Rosenberg noted that Saifullah Paracha in particular “figures in a debate on whether the CIA really needed to use enhanced interrogation techniques to identify him as a suspect,” and reveals that the Senate report “also shows the CIA in May 2003 eager to capture and interrogate Paracha ‘with alacrity,’ something that did not happen.” She also noted that it “casts doubt on CIA suspicions that the Parachas were trying to smuggle explosives into the United States, noting ‘the relative ease of acquiring explosive material in the United States.'”
Below are the opening statements made by Paracha’s personal representatives (military personnel appointed to represent him) and by David Remes. The representatives made note of his “calm demeanor,” his lack of “ill will or anger” towards the US, and his desire only to be reunited with his family, while Remes spoke extensively about his role as a “model detainee” and positive influence on many younger prisoners, explaining how he encouraged them to accept lawyers after they were granted habeas corpus rights in 2004 and to take part in the PRBs, and how he “discourages conflict and calms detainees when they are agitated,” and “promotes harmony among religions.”
Periodic Review Board Initial Hearing, 08 Mar 2016
Saifullah Abdullah Paracha, ISN 1094
Personal Representative Opening Statement
Good morning, we are the Personal Representatives for Saifullah Abdullah Paracha, a 68 year-old man who has always been an exemplary detainee, evident in both his behavior for fellow detainees and towards the administration.
As the Personal Representatives for Saifullah, we can account that he has attended every meeting, been prepared and readily willing to participate throughout this process. In addition, he has persuaded other detainees to participate in the PRB process in order to sagaciously participate in their own PRB allowing a better process. He has a calm demeanor. His consistent character demonstrates he will remain the same peaceful and stable person outside of GTMO.
Saifullah would be the first to tell you that he has no problem with the United States. His ability to speak both English and Urdu has enabled him to teach other detainees as well as be a mediator between fellow Urdu speaking detainees allowing communications in a closed off community. As one of the oldest detainees in Guantánamo, many of his peers look to him for guidance and even consider Saifullah a father figure. He hopes that his transfer from Guantánamo will make up for the lost years of his life. Saifullah wants nothing more than to return to his loving wife and children. He is willing to be transferred to any country in order to move on with his life.
Saifullah was an extremely successful businessman and once he is transferred, he wants to continue his business. He has the skill set and talent to be successful in whatever country he is repatriated. Additionally, his family is ready to supply support wherever this may be, although they would like him to return to Pakistan to be the head-of-household for both his wife and kids, who will rely on him.
Saifullah has not expressed any ill will or anger about his detention at Guantánamo.
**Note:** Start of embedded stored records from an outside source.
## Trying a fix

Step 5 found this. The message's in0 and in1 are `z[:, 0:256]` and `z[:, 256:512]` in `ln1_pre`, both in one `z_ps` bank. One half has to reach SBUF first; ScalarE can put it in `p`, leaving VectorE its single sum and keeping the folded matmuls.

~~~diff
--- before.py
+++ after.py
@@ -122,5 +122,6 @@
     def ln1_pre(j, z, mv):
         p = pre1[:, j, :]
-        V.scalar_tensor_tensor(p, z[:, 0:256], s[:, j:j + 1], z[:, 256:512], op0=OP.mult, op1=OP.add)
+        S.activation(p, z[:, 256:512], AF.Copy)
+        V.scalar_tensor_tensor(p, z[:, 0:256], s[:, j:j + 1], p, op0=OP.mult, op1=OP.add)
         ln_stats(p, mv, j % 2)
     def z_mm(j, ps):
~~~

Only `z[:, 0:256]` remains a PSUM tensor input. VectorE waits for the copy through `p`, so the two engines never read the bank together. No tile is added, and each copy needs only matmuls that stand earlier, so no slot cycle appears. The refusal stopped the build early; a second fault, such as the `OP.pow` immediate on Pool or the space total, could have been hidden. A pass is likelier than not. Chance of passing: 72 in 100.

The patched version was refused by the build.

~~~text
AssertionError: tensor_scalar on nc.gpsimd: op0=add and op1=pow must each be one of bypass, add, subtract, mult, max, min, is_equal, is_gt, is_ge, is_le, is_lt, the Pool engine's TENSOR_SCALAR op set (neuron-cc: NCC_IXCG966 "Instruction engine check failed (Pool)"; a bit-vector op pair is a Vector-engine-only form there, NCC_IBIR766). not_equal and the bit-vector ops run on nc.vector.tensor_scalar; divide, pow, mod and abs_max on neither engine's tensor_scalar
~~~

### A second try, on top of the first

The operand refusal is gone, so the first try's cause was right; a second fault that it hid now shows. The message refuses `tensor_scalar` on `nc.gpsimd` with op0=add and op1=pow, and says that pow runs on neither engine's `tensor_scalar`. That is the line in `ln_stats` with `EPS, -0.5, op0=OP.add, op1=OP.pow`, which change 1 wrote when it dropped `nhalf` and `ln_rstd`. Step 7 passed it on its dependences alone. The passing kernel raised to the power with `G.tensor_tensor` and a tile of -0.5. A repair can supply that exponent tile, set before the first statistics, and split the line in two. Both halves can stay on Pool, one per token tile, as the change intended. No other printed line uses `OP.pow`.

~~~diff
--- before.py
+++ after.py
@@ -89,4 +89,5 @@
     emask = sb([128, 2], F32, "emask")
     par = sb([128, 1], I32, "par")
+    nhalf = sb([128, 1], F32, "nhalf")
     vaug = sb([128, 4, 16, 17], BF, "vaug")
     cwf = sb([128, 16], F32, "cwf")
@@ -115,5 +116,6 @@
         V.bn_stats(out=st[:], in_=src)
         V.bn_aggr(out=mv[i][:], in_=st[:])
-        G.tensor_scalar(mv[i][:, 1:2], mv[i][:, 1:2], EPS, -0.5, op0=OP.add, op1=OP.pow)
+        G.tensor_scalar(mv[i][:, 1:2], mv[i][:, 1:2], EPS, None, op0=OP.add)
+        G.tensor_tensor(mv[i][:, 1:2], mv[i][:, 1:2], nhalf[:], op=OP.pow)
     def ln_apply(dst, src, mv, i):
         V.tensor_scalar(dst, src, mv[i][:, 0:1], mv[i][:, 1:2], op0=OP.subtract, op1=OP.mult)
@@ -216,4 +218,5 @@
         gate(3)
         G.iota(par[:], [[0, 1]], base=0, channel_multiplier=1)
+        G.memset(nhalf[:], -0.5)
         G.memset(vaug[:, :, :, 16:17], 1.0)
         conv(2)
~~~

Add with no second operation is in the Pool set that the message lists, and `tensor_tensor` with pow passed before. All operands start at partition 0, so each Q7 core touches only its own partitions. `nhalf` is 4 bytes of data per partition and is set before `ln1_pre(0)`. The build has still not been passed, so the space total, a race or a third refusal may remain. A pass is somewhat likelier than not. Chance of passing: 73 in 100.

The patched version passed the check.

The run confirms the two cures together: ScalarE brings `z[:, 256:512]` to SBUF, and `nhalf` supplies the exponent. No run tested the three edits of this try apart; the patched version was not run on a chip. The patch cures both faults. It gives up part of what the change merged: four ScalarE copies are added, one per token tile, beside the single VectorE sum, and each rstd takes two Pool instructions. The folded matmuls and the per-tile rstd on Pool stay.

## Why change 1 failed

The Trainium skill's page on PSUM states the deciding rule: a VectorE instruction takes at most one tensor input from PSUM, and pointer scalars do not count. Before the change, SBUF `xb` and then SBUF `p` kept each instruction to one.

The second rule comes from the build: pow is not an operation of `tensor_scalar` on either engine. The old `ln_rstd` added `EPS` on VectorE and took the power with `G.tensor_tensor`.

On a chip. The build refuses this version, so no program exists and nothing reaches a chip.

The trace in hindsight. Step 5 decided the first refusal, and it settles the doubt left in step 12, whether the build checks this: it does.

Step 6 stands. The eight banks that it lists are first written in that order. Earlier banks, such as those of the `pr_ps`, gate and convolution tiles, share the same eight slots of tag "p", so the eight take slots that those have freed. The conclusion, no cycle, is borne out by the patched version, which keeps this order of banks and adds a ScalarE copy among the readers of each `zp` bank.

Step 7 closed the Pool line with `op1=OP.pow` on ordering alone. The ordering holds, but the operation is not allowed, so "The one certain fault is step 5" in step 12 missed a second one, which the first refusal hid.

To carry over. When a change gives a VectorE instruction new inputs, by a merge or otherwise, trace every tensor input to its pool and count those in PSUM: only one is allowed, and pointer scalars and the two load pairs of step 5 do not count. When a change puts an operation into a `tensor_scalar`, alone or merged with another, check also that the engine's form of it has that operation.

He has denounced terrorist acts and organizations. Saifullah hopes today that you will find he is not a threat to the U.S. by answering your questions so he can return home.
Periodic Review Board Initial Hearing, 08 Mar 2016
Saifullah Abdullah Paracha, ISN 1094
Opening Statement of Private Counsel David H. Remes
Good morning. I am David Remes, private counsel for Saifullah Abdullah Paracha. Mr. Paracha is a citizen of Pakistan. At 68, he is the oldest remaining Guantánamo detainee. I have represented him since 2005 and speak frequently with his family in Pakistan and America.
Mr. Paracha respectfully asks that the Board recommend him for transfer. He wishes to be brought either to Pakistan or America. In Pakistan, he will reunite with his wife of 36 years, and their two daughters and large extended family, rebuild his businesses and build new ones, and live a normal peaceful life. In America, he and his wife will live normal lives among their large contingent of relatives here, who include one of his brothers, one of his sisters, his two sons, and 22 nieces and nephews.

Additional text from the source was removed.